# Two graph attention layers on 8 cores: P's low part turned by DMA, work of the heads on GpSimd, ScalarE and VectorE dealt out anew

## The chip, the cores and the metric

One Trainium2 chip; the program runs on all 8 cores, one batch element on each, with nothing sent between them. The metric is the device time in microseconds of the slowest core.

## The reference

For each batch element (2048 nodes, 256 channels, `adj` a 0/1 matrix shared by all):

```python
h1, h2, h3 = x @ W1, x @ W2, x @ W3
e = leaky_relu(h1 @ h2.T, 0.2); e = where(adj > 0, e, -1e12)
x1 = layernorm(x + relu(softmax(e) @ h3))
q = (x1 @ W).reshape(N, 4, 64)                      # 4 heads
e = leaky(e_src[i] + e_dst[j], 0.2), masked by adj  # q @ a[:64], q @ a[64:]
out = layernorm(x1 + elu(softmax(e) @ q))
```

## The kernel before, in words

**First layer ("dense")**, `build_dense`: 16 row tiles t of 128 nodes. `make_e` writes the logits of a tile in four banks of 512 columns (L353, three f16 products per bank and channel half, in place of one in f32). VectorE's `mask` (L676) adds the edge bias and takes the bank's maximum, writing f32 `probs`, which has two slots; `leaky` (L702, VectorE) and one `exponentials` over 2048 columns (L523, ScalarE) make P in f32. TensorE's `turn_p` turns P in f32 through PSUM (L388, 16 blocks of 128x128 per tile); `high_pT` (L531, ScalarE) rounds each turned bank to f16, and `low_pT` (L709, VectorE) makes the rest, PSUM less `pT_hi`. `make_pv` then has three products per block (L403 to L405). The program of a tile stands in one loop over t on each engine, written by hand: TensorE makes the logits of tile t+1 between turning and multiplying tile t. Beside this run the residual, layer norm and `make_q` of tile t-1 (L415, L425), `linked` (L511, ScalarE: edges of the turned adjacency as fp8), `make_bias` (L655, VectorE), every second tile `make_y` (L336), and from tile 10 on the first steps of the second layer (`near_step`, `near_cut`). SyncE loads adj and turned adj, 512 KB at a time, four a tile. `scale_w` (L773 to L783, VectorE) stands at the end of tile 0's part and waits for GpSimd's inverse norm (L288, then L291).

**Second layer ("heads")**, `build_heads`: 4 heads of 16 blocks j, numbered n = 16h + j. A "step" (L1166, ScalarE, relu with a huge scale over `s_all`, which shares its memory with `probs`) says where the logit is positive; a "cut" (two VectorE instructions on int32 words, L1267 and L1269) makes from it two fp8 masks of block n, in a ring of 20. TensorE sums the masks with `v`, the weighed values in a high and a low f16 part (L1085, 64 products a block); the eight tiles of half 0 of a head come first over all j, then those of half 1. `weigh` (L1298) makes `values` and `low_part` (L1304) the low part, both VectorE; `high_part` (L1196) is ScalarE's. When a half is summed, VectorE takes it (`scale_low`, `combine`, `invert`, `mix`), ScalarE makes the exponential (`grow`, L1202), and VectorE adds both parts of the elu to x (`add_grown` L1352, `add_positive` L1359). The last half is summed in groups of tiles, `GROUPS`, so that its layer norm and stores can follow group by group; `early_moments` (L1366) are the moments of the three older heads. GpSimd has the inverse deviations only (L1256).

◆ ◆ ◆ ◆ ◆

** Task objective **
For each line of the data that has the word "softmax", report that line.

** Written solution **
x1 = layernorm(x + relu(softmax(e) @ h3))
out = layernorm(x1 + elu(softmax(e) @ q))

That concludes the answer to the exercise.